Trinity Cyber President Marie O’Neill “Neill” Sciarrone said addressing cybersecurity issues has changed little from her time at the Department of Commerce’s Critical Infrastructure Assurance Office in the early 2000s.
“We were coming out of Y2K and addressing the Code Red [virus], and you realize we’re talking about the same thing today we were talking about in 2000, and that’s sad. And that’s basically where we are,” Sciarrone said. She urged the sharing of more “actionable information.”
“You can share … IP addresses for someone to block, but you’re not giving the context of why or how the threat is evolving or how the threats to their IT systems are making their way to their [operation technology] systems,” she said, adding that it’s “absurd” to prepare for an unnamed adversary.
“When it comes down to it, we all need to admit adversaries have more motivation, more funding, more resources than any of us, and we need to bind together and be very transparent and open about what we’re seeing, how we’re acting, how we’re solving problems, and be as willing as they are to adopt modern technology and to be flexible and to move if we’re going to combat that. Otherwise, we’re fighting with both arms behind our back,” Microsoft’s Matt Rathburn said.
NERC CIP Standards
LaFleur asked whether the NERC CIP standards are sufficient or excessive.

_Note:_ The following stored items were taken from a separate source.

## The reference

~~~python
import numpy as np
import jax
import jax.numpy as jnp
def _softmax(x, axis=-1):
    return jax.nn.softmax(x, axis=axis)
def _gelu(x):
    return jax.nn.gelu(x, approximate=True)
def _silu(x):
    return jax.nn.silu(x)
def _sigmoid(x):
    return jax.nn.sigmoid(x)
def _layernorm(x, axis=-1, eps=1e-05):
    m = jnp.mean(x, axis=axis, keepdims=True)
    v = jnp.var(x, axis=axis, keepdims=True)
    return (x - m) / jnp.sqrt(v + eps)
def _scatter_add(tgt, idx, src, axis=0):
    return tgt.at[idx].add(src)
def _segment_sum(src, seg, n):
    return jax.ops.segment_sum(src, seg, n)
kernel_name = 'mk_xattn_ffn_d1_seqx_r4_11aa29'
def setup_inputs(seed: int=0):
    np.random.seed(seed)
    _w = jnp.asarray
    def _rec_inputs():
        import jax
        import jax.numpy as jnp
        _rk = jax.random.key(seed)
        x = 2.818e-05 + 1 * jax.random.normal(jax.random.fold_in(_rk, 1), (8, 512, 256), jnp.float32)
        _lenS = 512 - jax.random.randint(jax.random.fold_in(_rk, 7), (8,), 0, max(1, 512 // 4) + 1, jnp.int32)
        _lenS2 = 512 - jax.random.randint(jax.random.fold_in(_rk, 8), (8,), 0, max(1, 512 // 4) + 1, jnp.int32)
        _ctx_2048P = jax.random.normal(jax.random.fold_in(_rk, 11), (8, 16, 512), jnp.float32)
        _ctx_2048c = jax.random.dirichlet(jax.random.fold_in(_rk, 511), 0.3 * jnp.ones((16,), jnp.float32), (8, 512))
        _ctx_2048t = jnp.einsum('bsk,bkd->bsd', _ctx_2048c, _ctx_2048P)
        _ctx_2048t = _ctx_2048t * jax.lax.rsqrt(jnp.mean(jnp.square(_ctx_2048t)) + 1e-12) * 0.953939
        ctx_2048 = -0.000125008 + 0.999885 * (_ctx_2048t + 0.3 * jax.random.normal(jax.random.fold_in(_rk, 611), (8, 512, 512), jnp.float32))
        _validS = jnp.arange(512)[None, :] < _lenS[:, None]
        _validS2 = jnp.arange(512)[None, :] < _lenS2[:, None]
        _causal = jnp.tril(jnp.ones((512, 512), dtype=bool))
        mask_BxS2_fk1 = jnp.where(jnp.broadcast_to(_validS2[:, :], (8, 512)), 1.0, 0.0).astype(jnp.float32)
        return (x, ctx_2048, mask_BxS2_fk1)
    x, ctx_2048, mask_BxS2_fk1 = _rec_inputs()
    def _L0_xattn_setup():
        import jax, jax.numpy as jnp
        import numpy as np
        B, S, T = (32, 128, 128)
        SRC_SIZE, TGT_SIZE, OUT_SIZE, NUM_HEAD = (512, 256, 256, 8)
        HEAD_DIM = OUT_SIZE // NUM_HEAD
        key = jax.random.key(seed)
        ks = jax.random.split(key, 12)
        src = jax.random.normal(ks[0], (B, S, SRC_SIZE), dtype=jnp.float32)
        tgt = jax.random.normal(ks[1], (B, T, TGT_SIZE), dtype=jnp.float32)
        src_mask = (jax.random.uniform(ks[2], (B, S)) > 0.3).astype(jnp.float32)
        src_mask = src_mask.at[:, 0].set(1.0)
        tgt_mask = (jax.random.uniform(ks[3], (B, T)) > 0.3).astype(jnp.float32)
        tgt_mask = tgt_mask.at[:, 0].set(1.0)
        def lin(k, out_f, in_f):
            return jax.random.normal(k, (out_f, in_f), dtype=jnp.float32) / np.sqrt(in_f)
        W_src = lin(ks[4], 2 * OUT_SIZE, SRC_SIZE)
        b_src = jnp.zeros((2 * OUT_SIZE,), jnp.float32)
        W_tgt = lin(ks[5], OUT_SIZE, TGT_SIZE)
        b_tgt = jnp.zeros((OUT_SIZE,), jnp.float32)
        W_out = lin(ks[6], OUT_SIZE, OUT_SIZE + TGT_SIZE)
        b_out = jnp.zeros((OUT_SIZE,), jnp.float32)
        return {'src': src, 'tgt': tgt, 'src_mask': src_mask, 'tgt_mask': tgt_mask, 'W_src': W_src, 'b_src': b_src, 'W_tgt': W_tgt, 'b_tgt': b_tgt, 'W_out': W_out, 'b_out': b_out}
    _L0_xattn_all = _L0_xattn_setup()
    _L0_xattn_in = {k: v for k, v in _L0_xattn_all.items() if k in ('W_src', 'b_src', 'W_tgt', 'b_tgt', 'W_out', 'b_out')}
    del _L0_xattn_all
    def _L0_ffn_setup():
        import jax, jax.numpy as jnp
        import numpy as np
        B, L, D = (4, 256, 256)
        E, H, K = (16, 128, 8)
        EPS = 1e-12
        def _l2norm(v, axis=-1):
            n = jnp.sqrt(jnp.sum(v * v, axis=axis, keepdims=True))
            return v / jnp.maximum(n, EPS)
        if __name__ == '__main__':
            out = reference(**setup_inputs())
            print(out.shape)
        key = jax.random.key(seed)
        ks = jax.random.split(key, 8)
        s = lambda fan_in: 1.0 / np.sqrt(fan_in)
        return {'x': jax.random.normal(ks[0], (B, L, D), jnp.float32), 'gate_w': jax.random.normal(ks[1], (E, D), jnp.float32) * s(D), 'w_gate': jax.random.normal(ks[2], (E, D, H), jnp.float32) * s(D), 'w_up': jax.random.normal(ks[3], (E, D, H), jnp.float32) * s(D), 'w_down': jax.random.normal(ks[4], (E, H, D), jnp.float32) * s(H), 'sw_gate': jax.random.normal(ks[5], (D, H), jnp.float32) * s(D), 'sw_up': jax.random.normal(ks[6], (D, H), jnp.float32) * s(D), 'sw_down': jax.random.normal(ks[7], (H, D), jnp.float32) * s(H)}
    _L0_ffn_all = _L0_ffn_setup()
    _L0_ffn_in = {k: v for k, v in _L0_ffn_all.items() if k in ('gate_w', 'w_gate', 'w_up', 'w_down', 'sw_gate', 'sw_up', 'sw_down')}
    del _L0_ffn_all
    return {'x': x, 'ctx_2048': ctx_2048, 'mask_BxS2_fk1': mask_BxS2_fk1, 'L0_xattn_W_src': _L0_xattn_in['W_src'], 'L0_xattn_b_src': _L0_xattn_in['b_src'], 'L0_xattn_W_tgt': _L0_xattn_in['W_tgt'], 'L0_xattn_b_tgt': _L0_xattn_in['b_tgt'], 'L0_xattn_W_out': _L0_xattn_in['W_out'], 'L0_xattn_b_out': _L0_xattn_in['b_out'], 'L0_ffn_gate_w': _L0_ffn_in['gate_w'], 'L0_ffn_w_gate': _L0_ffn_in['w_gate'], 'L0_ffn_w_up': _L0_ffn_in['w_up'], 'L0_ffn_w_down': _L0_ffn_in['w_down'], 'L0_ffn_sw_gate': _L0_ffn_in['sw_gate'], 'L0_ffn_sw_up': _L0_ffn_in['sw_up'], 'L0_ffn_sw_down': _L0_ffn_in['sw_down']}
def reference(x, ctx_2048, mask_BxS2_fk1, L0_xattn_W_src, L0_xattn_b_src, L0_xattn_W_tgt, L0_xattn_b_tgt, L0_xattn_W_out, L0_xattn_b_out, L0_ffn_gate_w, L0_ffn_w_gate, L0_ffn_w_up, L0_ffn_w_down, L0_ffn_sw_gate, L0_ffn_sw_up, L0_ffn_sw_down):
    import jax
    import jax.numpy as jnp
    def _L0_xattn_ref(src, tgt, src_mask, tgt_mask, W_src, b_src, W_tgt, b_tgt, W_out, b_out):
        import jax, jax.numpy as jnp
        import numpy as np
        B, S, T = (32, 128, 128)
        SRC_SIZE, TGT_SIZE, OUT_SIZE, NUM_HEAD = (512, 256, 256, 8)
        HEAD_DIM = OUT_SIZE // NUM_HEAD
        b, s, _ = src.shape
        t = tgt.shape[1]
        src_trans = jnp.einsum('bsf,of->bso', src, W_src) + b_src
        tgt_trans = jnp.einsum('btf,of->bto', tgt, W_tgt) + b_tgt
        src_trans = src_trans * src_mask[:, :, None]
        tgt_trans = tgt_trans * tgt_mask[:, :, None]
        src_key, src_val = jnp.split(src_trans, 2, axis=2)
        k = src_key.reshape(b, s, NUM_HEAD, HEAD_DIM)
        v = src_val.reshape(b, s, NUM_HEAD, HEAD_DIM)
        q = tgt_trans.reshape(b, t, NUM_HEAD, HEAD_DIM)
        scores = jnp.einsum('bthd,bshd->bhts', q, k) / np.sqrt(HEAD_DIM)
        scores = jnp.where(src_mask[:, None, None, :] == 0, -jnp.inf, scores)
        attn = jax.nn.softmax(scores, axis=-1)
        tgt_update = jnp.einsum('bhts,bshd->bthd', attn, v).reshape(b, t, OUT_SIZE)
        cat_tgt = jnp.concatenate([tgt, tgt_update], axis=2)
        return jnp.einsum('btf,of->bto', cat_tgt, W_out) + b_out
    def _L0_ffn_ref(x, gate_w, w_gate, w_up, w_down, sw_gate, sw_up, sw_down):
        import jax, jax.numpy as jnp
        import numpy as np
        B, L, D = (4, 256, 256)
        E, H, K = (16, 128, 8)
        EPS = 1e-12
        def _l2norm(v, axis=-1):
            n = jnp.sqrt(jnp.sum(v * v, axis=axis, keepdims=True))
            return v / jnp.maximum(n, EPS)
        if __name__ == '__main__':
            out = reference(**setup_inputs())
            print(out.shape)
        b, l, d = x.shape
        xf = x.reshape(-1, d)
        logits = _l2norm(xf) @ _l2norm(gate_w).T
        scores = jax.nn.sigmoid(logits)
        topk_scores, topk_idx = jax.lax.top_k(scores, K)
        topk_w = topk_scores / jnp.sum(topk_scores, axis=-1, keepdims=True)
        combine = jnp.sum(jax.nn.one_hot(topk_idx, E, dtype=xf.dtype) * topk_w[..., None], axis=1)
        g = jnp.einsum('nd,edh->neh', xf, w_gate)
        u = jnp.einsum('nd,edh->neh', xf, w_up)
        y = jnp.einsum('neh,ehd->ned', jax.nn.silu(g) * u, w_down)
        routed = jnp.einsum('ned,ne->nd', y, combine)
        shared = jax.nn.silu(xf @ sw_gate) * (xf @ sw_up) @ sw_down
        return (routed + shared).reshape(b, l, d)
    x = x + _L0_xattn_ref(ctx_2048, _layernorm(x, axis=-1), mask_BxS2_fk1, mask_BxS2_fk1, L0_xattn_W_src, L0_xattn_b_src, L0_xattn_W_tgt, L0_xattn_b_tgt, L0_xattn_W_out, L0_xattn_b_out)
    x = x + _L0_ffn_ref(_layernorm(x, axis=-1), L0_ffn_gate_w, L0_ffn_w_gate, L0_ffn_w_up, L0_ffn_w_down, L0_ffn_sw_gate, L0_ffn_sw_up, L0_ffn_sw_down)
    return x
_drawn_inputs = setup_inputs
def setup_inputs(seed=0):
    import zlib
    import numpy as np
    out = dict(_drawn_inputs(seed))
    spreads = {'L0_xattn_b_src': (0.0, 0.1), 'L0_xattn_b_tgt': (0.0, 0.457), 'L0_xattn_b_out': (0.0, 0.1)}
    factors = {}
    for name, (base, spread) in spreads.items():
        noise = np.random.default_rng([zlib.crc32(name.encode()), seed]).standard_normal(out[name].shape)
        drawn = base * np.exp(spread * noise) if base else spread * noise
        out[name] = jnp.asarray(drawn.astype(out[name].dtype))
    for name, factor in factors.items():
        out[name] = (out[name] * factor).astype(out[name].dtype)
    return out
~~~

“We hear the standards were just a baseline ― any self-respecting company has gone well beyond that. In other parts, we hear that we are way too restrictive and should be cut back …. [Edison Electric Institute] said we should have a moratorium on standards; there are too many,” she said.
Lincoln Electric System’s Paul Crist said utilities must balance compliance with emerging security threats. He said situations can arise where software vendors become compromised, but removing their software would lead to noncompliance. Crist admitted CIP standards “are probably a struggle for all” and said his company tries to balance the risk of violating compliance with having sufficient incident response capabilities. He noted that some vendors deliberately refuse to offer CIP compliance.
Rathburn said CIP guidance is not clear enough to issue any guarantees an entity will pass an audit.
“I have 78 certifications. CIP is not one of them,” he said.
Dragos’ Ben Miller said the industry’s understanding of threats is limited: “We have anecdotes. We don’t have large data sets. So I think it’s hard from a standards process … to chase the threat.”
After Hawk suggested asset owners may not be able to afford to cover the costs of sophisticated cybersecurity programs, La Fleur said she’s never spoken to a transmission owner who doesn’t have the opportunity to recover cyber security costs in rates.
Hawk said the issue of cost may emerge with research and development programs for new technologies.
“If a company is wanting to do something on their system, buy a new package to make it more secure, and they are not able to fund that, we would like to know about that,” LaFleur said. “There are so many things we can’t control, that are not within FERC’s authority. Utility rates are one of the things we actually do.”